Quote Originally Posted by rkennedy9064 View Post
I just finished building an arraylist class in c++ and was wondering if i did the add method right. I did java programming before but am new with pointers. If anyone has any time could you check out the add method of my code and tell me if you see any flaws. If i did it right then it should double the arrays size every time it fills up and then have my lits point to it.

Code:
template <class element>
void ArrayList<element>::add(const element& item)
{
    if(length == maxSize)
    {
        maxSize *= 2;
        element *temp = new element[maxSize];

        for(int i = 0; i < length; i++)
        {
            temp[i] = list[i];
        }

        delete [] list;
        list = temp;
        temp = NULL;
    }
    
    list[length] = item;
    length++;
}
If this is not an exercise, then you did it wrong. The correct way to do it would have been to use a vector.

That said, from a coding point of view, your code works, but it is not memory leak free in case of exceptions. If you have an exception before the end of the function, you will exit before having deleted temp.

There are two ways to solve this:
1 - (IMO the "bad" way): use try catch and always delete.
2 - (IMO the "good" way): Create the memory in a RAII object.

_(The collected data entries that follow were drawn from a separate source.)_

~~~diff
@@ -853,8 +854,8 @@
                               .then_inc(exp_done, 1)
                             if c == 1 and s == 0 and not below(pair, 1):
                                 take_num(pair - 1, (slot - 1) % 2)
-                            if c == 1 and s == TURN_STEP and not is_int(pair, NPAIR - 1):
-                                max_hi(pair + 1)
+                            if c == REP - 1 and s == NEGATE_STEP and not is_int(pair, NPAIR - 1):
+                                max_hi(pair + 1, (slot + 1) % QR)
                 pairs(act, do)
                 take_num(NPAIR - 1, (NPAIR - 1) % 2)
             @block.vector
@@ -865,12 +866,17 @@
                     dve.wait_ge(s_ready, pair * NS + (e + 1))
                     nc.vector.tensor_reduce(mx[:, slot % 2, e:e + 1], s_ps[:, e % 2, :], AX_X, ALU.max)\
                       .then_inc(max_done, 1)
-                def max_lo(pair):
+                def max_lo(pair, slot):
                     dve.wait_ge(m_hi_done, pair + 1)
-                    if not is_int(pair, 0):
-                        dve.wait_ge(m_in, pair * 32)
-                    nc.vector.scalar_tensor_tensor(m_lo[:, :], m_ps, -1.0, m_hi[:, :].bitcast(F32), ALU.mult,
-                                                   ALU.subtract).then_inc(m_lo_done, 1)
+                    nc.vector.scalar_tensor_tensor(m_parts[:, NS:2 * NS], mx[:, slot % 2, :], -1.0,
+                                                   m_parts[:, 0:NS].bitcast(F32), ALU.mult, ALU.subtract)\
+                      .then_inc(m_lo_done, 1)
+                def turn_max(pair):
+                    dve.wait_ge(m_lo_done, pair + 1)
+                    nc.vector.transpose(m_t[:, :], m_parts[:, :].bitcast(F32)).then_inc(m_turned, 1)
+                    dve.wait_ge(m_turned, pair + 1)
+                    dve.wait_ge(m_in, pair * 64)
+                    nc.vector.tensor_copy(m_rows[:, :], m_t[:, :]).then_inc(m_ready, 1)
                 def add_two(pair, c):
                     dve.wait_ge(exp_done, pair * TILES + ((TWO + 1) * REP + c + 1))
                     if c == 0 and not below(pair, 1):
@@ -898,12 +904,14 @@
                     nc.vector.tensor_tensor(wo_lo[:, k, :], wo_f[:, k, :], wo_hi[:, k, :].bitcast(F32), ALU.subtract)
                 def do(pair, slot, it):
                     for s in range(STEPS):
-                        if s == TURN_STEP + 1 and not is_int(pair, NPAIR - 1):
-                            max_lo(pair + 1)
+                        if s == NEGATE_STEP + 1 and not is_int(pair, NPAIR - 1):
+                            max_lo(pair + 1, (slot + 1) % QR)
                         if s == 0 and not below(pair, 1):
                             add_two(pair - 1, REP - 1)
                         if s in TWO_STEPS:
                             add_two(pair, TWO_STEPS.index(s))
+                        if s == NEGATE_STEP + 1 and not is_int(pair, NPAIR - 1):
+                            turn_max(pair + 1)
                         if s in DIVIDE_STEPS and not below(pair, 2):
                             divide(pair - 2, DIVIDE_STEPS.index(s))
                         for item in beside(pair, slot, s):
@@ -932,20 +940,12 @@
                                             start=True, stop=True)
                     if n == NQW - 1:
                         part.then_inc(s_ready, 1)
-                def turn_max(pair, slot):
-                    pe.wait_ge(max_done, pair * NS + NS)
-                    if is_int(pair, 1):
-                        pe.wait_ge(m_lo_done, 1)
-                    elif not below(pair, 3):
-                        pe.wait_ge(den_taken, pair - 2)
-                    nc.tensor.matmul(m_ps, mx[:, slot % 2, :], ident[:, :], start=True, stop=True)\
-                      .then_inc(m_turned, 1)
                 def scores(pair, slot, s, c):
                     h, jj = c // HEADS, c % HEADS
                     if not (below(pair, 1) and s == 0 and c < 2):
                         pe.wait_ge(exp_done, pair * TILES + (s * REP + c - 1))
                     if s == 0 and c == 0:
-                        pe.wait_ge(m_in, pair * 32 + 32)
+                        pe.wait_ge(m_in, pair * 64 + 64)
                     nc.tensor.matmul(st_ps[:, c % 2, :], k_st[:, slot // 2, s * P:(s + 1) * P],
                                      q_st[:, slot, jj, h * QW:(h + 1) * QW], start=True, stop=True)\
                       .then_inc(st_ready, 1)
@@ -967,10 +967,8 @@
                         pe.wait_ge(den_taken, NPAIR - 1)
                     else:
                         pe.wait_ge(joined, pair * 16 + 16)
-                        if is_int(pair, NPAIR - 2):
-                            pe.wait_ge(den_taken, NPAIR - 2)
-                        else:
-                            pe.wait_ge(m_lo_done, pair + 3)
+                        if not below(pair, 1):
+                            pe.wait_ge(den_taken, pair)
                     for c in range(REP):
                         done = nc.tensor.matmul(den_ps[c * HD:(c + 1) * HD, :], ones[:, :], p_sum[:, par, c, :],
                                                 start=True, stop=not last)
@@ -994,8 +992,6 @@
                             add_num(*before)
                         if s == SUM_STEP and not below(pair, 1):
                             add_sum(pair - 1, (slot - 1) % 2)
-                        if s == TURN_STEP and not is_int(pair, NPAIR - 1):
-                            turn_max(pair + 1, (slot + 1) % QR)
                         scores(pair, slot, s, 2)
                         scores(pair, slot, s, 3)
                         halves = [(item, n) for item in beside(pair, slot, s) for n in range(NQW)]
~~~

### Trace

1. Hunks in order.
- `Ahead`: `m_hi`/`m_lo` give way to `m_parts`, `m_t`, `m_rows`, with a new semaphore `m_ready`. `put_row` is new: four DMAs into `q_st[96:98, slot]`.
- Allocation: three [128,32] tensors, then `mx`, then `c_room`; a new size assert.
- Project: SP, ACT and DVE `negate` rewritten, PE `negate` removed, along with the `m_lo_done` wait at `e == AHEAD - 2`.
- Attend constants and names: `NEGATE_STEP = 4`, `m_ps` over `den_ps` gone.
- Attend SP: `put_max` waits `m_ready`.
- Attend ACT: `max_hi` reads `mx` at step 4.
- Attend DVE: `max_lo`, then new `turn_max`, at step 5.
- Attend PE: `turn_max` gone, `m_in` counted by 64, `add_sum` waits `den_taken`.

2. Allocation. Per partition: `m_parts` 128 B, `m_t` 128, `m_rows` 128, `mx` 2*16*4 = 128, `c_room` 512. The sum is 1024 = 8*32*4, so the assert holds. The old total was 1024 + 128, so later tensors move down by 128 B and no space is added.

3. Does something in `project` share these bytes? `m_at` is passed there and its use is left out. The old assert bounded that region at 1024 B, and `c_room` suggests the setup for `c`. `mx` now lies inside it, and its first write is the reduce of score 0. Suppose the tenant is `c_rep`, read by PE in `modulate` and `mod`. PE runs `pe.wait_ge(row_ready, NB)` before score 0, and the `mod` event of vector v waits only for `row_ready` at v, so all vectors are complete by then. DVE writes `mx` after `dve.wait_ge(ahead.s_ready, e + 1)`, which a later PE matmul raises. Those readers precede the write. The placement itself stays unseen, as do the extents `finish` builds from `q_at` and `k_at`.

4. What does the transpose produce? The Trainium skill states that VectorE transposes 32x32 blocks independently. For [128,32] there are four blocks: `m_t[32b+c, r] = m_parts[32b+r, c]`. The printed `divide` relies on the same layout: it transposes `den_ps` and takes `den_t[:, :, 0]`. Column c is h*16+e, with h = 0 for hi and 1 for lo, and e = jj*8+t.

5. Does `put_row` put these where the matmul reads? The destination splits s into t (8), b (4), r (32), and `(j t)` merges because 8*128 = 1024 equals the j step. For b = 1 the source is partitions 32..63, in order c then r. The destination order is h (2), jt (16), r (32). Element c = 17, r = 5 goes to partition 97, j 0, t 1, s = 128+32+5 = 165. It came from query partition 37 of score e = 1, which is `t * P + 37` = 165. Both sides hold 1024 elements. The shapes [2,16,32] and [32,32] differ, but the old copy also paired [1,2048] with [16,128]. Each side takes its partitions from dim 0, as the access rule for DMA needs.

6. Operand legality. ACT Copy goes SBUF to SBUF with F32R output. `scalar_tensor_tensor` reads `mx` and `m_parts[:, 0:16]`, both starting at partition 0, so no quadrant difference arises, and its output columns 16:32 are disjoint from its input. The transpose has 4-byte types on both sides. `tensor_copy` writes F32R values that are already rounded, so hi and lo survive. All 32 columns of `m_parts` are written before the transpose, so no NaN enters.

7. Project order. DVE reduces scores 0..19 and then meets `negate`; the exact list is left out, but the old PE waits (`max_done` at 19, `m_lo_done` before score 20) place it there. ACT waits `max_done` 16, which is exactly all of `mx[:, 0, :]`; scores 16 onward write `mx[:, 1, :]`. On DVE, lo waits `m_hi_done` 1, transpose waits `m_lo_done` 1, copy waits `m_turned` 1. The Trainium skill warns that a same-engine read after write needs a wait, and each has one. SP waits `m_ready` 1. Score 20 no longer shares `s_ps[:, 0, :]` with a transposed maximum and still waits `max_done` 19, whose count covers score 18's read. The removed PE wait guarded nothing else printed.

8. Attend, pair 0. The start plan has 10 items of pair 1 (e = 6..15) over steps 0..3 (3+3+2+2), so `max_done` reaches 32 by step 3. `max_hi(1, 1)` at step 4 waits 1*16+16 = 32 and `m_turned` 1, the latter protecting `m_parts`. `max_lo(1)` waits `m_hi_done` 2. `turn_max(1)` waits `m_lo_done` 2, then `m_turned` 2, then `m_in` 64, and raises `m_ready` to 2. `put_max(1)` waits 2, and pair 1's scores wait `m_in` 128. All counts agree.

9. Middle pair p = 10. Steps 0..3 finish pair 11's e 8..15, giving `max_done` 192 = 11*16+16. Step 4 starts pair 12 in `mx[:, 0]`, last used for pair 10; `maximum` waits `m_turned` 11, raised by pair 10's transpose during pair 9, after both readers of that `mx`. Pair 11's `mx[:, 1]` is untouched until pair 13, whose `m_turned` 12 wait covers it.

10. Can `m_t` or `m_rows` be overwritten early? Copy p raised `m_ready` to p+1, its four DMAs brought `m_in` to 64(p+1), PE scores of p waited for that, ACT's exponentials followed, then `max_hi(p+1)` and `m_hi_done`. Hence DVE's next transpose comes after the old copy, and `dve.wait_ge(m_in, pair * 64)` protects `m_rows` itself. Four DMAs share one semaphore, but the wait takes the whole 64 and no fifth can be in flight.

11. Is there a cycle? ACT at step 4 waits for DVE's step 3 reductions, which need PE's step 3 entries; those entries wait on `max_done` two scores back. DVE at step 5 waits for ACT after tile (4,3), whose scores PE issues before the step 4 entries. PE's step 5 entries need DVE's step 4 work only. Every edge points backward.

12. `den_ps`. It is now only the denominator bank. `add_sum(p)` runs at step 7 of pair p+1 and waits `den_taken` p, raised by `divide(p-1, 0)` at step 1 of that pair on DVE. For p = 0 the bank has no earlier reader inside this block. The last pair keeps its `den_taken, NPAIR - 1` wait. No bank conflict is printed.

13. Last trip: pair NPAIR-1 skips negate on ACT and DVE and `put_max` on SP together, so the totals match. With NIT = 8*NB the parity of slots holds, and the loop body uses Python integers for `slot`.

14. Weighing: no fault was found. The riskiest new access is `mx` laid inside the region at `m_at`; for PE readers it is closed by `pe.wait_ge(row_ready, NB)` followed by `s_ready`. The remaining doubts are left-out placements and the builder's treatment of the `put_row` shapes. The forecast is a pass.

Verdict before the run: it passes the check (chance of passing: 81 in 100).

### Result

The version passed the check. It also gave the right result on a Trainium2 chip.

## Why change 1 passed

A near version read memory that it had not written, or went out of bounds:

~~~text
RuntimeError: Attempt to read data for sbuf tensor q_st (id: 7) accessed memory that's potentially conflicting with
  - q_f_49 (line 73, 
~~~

For example, another ArrayList (we'll call it arrayList2). Simply fill this arrayList2, while making sure it has pre-allocated maxSize*2. Once you are done, just swap the list pointers from both objects. Your current object will be bigger, and the arrayList2 will contain the "old" data, and will be destroyed along with arrayList2 on leaving the method. If there is ANYTHING that goes wrong, and you prematurely exit, rest assured that ArrayList's destructor will be doing the cleanup. Another advantage is this gives you a "strong" exception safety. Basically, you are guaranteeing that should an exception occur, your *this object will not be modified.